Fabulous Rooms: Lyford Cay Club

Fabulous Rooms: Lyford Cay Club

The design blogosphere lit up like Times Square when Town & Country last spring unveiled the re-do of the Lyford Cay Club in Nassau, Bahamas. I lit up too when I first saw it on the drawing board two years ago and then nearbout swooned when I saw it in […]

The design blogosphere lit up like Times Square when Town & Country last spring unveiled the re-do of the Lyford Cay Club in Nassau, Bahamas. I lit up too when I first saw it on the drawing board two years ago and then nearbout swooned when I saw it in person last Easter. This living room truly is one of the all-time great fabulous rooms, and it seems fitting on this Palm Sunday to present a palm strewn room. Hosanna!

Living Room at Lyford Cay, by Tom Scheerer
Living Room at Lyford Cay, by Tom Scheerer. Wicker in such a formal setting is a bit daring but appropriate considering it

The club’s new look is the work of New York designer and Bahamas habitué Tom Scheerer, without doubt one of the best designers working today.

Living Room at Lyford Cay, by Tom Scheerer
View from the opposite end, looking into the main dining room. The huge crystal chandelier was there before, when the walls were fairway-grass green and the upholstery a flowery chintz, done ages ago by the old blue-chip firm McMillen,* under the aegis of Eleanor Brown. It was beautiful then, too.

Scheerer’s eye is as disciplined as it is confident and yet–or maybe and hence–his aesthetic is remarkably inclusive in its authenticity, comfort, and even sentiment. Its uber-sophistication combined with utter accessibility is genius. It may be a reach of an analogy but Scheerer’s work brings to mind the art of Jasper Johns: easily recognized and understood; rarely duplicated.
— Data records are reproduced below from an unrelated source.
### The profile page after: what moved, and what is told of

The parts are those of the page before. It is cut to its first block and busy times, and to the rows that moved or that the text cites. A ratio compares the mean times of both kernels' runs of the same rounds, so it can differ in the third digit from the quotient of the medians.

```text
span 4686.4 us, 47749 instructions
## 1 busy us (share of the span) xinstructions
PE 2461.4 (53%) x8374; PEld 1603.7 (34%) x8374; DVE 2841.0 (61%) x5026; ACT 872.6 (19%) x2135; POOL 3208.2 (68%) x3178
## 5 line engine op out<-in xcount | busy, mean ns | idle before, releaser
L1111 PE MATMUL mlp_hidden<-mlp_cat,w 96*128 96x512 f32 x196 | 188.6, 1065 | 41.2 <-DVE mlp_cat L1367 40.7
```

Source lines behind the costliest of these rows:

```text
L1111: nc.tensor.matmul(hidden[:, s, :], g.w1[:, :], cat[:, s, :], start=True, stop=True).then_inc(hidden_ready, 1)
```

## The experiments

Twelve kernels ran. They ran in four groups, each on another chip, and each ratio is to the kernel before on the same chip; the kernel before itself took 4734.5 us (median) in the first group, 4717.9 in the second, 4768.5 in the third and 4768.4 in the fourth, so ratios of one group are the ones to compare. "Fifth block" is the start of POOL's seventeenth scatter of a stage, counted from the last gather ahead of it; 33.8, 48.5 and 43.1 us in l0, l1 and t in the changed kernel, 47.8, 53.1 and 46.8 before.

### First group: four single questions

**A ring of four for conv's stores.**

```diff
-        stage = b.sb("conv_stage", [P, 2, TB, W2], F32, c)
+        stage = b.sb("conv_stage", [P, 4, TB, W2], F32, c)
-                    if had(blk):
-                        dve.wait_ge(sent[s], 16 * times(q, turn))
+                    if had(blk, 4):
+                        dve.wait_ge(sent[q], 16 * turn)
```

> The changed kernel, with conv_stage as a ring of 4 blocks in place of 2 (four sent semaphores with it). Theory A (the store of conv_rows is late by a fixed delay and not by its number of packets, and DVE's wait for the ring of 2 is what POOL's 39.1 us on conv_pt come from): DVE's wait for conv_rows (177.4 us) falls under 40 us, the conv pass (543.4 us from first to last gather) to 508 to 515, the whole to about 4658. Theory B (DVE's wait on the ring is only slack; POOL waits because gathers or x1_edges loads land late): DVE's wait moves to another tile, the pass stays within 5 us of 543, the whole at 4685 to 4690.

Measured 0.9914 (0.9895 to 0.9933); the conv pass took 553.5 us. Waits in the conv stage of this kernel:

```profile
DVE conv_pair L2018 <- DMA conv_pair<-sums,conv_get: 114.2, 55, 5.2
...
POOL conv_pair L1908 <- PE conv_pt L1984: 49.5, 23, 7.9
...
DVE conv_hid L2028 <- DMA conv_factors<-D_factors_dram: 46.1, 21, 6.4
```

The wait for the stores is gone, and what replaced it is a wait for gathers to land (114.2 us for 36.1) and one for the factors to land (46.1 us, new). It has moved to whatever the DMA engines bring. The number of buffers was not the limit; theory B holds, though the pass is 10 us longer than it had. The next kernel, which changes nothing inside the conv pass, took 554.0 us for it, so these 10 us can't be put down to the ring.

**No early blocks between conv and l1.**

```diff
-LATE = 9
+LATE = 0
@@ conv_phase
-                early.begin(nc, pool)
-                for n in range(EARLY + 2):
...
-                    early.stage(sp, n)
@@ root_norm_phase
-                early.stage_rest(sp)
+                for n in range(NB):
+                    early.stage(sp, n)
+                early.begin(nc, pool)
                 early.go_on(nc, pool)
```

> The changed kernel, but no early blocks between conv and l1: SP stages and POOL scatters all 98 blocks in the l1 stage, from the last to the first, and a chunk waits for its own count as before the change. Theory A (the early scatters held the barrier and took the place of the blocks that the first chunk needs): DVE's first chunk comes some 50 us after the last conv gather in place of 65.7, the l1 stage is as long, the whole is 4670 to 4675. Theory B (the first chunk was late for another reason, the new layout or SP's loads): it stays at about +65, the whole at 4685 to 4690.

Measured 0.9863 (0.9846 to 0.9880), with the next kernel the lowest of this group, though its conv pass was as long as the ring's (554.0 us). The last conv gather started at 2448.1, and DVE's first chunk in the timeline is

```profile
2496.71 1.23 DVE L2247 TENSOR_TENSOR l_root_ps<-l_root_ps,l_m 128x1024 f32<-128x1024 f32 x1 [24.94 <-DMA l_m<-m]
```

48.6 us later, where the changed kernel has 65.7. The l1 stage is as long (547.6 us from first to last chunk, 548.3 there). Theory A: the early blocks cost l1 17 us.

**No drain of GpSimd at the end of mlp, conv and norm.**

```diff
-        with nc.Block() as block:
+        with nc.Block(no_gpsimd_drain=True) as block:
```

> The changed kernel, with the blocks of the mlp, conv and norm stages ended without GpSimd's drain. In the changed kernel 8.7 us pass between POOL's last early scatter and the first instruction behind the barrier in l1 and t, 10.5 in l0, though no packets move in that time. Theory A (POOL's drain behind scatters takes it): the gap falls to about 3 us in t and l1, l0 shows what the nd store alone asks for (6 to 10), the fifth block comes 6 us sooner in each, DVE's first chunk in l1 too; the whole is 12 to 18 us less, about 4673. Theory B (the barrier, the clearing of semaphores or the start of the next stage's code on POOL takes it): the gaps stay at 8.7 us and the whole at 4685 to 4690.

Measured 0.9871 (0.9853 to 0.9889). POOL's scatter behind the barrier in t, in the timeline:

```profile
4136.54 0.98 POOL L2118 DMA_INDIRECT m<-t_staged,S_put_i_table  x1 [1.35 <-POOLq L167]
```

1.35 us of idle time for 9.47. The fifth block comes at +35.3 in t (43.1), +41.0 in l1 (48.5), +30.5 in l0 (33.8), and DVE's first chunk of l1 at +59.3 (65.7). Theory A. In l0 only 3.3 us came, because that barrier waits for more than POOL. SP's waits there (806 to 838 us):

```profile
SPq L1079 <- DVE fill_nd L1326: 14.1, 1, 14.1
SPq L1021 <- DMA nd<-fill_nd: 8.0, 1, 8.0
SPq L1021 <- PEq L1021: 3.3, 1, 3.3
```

There is no formula.

Who thinks of brown in the tropics–the place of pink and green and turquoise? Yes the Cipriani in Venice could not be chicer with all those brown and white stripes, but Venice is a long way from Nassau. It occurs to me that another inspiration for that audacious brown and white scheme might be the Bahamian people themselves. Many are brown either by birth or by suntan, and they look great against all those bright tropical colors. Is that what Scheerer was thinking when he cooked up those walls? Or is it a paean to racial harmony? (I must ask him.) I’m kidding of course, but this does happen to be a club that has long had mixed-race membership. Okay back to the decor.

 Living Room at Lyford Cay, by Tom Scheerer
A carved, bleached wood table and white painted chairs under a grand gilded mirror make a charming and unexpected vignette. A traditional 19th century style armchair sits by, nonplussed.

Pink of course is a natural–pink coral, pink shells, pink clouds, pink daiquiris, pink sunburns. Pink and brown are a classic combo–here dashed with a splash of coral, punctuated with white, grounded with tones of sisal and straw. Well there you go, but I wouldn’t have thought of it.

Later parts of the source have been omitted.